By the time Jonathan Moss pulled on woolen long Johns, trousers, boots, tunic, heavy wool sweater, even heavier sheepskin coat, and leather flying helmet and goggles, he felt as if he'd doubled in weight. He'd certainly doubled in width. And, with so many layers of clothing swaddling him, he could hardly move. He waddled through the doorway of the battered barn by the airfield. Forcing each leg forward took a separate and distinct effort.

One of the mechanics looked up from a poker game in the corner and said, "Think you'll be warm enough, Lieutenant?" He laughed and, without waiting for an answer, turned his attention back to the dealer. "Gimme two, Byron, and make 'em good ones for a change, why don't you?"

Nettled, Moss snapped, "It's cold enough down here, Lefty. Go up five thousand feet and it's a hell of a lot colder."

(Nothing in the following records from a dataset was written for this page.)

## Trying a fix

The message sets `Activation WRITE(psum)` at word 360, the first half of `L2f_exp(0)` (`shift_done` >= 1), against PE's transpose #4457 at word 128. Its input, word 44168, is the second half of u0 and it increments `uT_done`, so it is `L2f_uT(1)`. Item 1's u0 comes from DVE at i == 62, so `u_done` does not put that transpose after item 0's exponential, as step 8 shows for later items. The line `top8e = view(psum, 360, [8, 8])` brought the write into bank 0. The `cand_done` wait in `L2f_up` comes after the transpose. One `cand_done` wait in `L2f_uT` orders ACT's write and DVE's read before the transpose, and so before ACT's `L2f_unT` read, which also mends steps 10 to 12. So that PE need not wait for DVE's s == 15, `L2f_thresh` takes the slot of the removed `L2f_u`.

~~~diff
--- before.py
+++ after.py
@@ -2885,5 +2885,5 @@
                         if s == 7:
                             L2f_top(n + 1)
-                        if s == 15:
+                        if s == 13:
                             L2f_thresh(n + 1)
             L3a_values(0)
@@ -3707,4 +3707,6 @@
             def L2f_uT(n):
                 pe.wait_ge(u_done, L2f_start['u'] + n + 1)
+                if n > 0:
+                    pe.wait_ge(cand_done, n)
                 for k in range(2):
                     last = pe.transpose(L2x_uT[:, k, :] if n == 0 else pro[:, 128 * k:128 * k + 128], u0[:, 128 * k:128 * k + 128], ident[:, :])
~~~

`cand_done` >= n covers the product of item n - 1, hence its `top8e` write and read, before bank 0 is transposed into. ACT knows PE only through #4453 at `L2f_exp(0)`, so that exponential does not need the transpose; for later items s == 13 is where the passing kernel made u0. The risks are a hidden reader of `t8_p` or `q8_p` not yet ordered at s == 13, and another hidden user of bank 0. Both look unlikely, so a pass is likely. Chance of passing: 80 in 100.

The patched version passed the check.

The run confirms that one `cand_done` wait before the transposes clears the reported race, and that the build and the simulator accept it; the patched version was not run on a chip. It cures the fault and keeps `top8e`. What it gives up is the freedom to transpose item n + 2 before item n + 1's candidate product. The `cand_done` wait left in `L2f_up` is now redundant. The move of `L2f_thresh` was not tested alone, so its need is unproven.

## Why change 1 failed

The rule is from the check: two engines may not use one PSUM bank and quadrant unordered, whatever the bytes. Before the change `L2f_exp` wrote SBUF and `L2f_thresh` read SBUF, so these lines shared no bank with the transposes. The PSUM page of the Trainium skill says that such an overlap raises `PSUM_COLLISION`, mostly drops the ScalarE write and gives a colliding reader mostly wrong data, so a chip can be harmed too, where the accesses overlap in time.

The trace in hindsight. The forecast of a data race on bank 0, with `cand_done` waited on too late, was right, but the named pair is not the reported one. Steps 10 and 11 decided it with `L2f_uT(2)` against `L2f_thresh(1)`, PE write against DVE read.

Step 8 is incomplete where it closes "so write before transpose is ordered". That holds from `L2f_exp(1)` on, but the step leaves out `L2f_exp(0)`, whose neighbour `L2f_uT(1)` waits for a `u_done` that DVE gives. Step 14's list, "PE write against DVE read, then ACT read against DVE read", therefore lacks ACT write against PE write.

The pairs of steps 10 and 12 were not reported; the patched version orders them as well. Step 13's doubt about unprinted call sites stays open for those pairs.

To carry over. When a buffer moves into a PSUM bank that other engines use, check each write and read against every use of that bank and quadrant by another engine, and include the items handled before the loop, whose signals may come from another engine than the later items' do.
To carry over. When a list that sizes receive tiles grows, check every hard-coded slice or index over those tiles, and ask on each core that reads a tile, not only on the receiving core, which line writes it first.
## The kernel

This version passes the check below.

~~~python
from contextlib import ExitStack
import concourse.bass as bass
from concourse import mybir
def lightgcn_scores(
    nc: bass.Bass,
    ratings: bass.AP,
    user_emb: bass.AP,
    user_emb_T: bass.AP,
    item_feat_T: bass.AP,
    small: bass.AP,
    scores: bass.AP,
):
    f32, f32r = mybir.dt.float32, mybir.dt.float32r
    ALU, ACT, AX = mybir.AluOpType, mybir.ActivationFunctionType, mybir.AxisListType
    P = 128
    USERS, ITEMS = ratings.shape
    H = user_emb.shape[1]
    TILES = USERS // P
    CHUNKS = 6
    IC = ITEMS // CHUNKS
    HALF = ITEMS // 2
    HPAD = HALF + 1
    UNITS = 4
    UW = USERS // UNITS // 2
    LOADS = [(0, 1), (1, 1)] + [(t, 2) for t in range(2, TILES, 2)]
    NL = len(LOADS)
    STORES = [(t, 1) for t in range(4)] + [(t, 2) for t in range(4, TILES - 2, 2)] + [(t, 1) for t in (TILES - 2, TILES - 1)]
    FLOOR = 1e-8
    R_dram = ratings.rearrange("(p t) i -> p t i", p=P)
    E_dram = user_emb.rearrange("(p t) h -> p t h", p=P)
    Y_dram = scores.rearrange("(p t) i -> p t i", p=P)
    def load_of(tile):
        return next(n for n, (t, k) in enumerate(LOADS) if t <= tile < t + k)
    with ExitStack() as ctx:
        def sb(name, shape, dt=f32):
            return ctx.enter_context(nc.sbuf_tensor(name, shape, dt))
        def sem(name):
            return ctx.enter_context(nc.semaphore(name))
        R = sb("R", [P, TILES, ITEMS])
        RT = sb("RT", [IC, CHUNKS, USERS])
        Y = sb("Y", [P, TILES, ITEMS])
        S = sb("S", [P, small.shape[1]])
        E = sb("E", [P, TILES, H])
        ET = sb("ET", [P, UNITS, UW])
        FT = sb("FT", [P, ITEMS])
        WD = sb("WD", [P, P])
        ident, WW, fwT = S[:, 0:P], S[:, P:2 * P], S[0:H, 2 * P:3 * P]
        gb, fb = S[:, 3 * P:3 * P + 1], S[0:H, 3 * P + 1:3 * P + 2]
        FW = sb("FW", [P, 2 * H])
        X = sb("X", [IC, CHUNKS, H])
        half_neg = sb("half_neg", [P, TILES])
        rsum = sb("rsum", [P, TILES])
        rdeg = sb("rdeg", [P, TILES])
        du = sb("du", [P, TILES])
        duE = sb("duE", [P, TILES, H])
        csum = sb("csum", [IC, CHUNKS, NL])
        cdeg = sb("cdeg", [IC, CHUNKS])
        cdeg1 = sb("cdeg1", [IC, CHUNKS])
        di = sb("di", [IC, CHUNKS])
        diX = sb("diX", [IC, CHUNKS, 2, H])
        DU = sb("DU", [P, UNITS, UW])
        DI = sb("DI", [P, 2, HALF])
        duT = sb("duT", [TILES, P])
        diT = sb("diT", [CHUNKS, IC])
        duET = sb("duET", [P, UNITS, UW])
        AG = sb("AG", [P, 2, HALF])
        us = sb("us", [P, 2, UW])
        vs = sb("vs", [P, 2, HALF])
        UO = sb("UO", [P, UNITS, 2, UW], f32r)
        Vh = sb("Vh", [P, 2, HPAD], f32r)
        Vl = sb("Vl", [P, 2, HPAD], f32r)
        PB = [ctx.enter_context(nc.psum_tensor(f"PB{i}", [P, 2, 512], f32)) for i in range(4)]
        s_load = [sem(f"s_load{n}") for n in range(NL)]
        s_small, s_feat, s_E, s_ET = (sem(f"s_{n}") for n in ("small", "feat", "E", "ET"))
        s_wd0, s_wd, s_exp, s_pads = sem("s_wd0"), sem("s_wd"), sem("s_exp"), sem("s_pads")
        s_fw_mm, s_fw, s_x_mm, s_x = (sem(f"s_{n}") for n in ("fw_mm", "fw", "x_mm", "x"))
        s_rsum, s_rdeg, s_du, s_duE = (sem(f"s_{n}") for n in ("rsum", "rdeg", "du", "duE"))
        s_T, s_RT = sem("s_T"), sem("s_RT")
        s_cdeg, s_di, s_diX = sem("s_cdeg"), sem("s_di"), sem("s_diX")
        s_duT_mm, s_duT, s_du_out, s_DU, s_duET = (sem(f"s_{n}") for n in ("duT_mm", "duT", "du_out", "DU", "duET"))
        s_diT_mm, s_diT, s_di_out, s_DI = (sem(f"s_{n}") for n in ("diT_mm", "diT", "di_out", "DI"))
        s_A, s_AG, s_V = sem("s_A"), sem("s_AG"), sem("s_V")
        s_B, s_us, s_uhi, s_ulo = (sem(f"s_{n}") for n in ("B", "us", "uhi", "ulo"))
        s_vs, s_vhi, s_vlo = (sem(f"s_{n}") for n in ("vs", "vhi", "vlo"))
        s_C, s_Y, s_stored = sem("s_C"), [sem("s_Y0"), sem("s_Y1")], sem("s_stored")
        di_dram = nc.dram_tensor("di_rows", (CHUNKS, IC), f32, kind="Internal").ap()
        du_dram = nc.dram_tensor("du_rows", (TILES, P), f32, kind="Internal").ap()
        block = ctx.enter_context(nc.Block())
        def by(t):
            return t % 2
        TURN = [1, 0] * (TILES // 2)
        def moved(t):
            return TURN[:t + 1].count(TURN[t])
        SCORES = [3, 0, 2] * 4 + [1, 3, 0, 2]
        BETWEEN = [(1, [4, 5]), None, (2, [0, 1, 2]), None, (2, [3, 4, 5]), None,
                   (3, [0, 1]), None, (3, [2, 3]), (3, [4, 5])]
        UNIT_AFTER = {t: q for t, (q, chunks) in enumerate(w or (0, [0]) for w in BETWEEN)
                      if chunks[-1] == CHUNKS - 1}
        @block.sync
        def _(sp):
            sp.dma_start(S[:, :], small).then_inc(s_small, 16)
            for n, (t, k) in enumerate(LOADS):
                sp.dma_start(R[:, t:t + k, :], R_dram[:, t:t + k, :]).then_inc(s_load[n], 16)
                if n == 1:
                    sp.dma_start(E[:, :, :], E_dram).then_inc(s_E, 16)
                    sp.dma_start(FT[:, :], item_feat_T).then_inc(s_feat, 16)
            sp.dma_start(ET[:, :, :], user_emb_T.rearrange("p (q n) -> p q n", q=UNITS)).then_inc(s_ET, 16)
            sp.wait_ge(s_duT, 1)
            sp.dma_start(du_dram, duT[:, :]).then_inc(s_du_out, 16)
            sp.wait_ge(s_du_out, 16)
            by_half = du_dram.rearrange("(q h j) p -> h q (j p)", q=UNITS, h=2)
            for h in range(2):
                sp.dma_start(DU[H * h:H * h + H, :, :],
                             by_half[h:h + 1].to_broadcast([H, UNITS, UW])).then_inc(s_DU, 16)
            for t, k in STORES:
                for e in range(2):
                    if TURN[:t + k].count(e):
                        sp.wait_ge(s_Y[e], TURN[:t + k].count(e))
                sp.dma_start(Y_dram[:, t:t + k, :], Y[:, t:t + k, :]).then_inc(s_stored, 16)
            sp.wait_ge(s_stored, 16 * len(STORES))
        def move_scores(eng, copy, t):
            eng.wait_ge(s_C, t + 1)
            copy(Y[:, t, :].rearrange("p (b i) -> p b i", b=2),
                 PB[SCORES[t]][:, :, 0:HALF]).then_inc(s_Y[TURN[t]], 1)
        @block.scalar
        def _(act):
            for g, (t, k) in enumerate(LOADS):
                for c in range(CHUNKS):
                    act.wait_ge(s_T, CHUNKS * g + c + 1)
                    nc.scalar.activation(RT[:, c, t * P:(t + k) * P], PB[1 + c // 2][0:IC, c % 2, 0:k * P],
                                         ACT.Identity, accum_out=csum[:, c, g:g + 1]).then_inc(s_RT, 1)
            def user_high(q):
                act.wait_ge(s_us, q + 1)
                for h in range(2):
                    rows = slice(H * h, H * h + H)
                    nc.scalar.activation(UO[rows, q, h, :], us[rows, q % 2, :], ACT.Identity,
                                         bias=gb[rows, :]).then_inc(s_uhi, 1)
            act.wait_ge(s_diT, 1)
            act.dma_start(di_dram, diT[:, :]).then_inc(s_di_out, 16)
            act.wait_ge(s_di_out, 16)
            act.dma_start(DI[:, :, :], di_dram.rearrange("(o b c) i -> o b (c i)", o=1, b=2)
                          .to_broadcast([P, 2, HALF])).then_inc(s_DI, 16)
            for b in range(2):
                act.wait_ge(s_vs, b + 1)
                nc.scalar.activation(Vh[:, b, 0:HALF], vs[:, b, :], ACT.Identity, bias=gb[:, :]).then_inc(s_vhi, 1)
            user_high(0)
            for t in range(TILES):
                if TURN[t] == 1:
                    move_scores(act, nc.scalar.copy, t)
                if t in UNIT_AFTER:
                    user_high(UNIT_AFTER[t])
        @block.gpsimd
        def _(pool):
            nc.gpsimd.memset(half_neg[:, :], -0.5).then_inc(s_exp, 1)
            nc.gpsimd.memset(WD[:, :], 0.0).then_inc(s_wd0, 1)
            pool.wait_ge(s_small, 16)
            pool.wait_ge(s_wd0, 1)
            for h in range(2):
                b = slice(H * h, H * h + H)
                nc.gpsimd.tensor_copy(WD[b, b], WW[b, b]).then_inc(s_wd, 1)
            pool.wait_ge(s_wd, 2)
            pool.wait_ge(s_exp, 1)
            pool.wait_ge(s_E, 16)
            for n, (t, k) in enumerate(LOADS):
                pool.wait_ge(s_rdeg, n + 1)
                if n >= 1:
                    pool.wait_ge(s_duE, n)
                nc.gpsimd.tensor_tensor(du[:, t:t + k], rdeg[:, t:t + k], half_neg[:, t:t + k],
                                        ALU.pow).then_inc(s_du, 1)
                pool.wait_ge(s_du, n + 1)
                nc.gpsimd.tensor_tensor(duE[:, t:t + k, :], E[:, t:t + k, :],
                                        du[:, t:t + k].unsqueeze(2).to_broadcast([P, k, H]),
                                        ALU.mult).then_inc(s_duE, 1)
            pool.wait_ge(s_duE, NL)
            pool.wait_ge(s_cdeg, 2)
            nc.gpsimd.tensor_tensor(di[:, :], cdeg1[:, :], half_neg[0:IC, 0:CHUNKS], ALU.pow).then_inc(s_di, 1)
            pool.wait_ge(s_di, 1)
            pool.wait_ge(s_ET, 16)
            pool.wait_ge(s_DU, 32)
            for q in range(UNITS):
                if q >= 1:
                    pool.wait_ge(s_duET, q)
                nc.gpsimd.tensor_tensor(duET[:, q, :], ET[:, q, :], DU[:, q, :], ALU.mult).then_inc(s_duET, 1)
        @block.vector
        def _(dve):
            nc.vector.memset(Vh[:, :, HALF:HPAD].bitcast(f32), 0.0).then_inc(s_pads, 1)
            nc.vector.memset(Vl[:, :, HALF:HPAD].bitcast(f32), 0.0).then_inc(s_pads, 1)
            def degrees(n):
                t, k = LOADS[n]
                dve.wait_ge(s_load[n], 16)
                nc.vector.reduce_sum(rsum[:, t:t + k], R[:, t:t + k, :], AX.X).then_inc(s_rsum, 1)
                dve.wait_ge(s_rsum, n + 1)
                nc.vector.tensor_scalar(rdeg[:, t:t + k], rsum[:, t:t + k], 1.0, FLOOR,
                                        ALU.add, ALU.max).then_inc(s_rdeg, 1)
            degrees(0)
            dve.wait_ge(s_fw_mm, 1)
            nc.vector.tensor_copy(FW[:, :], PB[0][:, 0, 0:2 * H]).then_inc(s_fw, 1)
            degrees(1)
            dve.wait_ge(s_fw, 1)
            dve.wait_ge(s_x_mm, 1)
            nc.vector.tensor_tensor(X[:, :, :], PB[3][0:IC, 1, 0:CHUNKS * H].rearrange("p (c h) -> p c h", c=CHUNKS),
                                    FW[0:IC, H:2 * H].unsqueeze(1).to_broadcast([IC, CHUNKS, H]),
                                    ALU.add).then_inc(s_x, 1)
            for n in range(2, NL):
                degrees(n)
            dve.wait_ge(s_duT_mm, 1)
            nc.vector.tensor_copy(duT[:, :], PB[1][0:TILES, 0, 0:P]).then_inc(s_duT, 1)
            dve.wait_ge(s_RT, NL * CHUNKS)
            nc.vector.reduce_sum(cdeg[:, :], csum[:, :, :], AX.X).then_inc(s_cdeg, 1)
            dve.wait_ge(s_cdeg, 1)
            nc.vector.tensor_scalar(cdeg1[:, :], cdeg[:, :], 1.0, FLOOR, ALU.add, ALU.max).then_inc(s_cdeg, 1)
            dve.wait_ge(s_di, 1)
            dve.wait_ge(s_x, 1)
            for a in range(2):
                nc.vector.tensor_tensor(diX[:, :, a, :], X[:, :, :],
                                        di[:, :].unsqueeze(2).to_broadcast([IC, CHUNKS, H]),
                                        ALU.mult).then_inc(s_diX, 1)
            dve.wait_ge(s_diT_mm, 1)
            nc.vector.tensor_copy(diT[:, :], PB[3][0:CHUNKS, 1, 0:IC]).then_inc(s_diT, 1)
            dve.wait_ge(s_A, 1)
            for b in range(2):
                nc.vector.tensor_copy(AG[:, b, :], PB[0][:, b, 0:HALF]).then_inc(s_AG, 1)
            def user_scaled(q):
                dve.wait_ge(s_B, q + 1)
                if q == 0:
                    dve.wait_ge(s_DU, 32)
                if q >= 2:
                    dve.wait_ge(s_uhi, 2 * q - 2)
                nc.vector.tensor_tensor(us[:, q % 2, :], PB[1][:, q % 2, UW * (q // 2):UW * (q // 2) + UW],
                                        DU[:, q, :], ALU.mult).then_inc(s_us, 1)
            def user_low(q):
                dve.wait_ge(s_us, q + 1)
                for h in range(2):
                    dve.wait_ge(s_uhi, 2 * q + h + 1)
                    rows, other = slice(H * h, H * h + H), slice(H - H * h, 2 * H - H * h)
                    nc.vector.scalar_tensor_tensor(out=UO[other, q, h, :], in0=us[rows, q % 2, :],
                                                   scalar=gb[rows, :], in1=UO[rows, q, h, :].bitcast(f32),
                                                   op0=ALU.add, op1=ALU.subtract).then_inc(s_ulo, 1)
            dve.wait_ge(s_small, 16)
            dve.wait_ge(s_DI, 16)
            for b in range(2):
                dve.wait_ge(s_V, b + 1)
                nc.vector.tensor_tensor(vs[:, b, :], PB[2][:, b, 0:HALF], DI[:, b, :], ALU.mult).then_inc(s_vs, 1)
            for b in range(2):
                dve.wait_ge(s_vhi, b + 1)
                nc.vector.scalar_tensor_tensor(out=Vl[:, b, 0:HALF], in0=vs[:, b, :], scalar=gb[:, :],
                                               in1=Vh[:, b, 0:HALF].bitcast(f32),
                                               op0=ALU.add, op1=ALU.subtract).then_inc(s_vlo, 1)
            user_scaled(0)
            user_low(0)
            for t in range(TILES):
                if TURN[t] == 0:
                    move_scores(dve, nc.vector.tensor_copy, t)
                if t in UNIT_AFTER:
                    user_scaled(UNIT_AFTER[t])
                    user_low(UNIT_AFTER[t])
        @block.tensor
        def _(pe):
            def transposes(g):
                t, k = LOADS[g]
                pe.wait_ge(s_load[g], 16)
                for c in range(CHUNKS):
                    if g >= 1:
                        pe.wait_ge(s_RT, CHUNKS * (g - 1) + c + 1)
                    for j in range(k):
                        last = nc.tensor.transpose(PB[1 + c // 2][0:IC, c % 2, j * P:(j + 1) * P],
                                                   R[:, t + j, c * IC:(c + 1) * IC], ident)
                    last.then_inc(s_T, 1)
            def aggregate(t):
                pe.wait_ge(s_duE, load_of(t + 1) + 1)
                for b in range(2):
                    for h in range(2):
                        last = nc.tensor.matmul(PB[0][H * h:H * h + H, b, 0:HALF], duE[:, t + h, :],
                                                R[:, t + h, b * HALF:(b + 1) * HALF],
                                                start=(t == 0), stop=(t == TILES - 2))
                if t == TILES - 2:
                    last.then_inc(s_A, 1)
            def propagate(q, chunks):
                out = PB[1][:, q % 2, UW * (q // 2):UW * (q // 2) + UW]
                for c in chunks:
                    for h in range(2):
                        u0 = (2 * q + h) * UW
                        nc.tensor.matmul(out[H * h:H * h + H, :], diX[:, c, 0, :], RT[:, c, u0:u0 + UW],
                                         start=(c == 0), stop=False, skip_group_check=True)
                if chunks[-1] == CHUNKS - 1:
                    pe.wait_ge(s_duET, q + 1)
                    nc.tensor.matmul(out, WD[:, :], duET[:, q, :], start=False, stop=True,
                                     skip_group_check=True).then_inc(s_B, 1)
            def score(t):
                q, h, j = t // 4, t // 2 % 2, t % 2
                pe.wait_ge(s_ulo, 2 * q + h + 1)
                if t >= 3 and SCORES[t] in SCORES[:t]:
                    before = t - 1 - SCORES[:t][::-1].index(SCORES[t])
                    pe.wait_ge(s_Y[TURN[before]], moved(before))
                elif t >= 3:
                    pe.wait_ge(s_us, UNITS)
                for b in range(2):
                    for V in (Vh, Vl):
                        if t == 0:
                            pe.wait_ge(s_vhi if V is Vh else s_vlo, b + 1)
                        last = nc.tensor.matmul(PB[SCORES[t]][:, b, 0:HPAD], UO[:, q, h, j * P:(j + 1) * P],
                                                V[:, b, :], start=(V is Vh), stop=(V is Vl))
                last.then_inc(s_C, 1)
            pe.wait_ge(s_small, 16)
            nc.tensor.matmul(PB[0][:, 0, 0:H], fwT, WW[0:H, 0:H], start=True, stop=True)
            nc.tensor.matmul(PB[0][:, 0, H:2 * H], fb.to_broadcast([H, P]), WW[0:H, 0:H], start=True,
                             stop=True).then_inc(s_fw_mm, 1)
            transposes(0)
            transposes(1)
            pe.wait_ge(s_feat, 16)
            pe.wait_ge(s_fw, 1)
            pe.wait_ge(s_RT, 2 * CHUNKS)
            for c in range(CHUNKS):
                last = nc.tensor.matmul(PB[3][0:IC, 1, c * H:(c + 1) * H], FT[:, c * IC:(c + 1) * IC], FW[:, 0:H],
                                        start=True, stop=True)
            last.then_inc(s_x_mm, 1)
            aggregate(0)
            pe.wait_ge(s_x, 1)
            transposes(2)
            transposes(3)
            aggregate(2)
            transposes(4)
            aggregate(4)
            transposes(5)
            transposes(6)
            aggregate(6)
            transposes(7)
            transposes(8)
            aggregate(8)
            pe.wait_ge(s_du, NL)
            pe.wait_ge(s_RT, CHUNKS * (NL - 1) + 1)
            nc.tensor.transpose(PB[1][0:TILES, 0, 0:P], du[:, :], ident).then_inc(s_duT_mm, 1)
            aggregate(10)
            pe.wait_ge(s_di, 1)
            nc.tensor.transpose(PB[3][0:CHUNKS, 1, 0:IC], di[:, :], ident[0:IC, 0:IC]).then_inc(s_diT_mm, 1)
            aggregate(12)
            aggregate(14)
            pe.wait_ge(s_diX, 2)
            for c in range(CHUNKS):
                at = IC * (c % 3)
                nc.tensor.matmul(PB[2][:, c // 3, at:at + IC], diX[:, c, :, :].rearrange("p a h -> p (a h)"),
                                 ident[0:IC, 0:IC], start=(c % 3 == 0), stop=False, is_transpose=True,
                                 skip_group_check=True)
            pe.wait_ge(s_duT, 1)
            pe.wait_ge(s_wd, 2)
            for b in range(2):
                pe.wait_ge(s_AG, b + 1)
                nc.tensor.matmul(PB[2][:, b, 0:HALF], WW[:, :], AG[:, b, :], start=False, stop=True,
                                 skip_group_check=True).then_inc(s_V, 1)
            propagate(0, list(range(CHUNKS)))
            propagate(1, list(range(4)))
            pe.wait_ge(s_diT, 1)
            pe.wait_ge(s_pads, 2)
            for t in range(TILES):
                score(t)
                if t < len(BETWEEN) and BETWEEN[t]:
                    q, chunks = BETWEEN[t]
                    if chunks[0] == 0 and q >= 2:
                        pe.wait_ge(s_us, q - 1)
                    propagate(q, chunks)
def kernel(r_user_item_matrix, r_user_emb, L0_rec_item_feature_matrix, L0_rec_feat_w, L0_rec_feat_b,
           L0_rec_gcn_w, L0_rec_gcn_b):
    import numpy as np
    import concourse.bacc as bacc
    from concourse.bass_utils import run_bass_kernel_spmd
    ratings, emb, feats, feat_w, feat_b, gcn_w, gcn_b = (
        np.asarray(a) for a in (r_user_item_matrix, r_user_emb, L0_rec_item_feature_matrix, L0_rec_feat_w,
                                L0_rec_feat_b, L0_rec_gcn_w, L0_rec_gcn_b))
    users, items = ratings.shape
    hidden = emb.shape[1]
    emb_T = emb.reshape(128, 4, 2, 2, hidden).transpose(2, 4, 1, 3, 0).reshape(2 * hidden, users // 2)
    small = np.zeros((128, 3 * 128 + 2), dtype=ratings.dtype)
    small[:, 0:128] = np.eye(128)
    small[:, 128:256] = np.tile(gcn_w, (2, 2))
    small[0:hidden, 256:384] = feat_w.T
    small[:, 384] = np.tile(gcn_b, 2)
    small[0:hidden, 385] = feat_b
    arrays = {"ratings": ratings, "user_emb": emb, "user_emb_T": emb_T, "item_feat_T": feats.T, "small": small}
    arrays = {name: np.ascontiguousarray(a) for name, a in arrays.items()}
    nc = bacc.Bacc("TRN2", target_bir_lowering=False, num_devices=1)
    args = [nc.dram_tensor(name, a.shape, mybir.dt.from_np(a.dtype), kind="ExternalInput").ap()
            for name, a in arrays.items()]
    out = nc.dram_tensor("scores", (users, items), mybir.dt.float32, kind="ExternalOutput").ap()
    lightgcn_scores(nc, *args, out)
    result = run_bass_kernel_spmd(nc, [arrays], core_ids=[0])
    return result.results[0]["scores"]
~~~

"Yeah, I know, sir," the mechanic said, unabashed. He studied the cards Byron had dealt him. By his revolted expression, they hadn't even come out of the same deck as the other three in his hand. You took that expression seriously at your own peril. If Lefty wasn't a rich man by the time the war ended-if the war ever ended-it would only be because he'd invested his winnings in lousy stocks.

One thing about flying: going up in the air meant Moss wouldn't lose any money to the mechanic for a while. Bad weather had grounded the reconnaissance squadron the past few days. It wasn't exactly choice out there now, but they might be able to get up, look around, and come back in one piece.

Moss chuckled wryly to himself as he walked out into watery sunshine. When the fighting started-which seemed like a devil of a long time ago now- a lot of officers hadn't wanted to pay any attention to the reports the aeroplane pilots brought back. Now people were screaming blue murder because they'd been deprived of those reports for a few days. Go on and fly, the attitude seemed to be. So what if you crash? – as long as we get the information.

"Nice to be wanted," Moss said, and chuckled again. He climbed up into his Super Hudson. The first thing he did was check the action of the machine gun mounted in front of him. The next thing he did was check the belt of ammunition that fed the machine gun. He found a couple of cartridges he didn't like. He took off his mittens, extracted the bad rounds from the belt, and yelled for an armorer. He soon had new cartridges more to his satisfaction. If your machine gun jammed in an aerial duel, all you could do was run away. Since the Avros the Canadians flew were faster than the Curtiss machines, you didn't want to have to try to do that.

One by one, the other pilots of the four-aeroplane flight came out of the barn and got up into their aircraft. Baum and Nelson and McClintock were as heavily wrapped as he was, and distinguishable one from another mostly because McClintock was half a head taller than Nelson, who overtopped Baum by a like amount. They too started checking their machine guns and ammunition.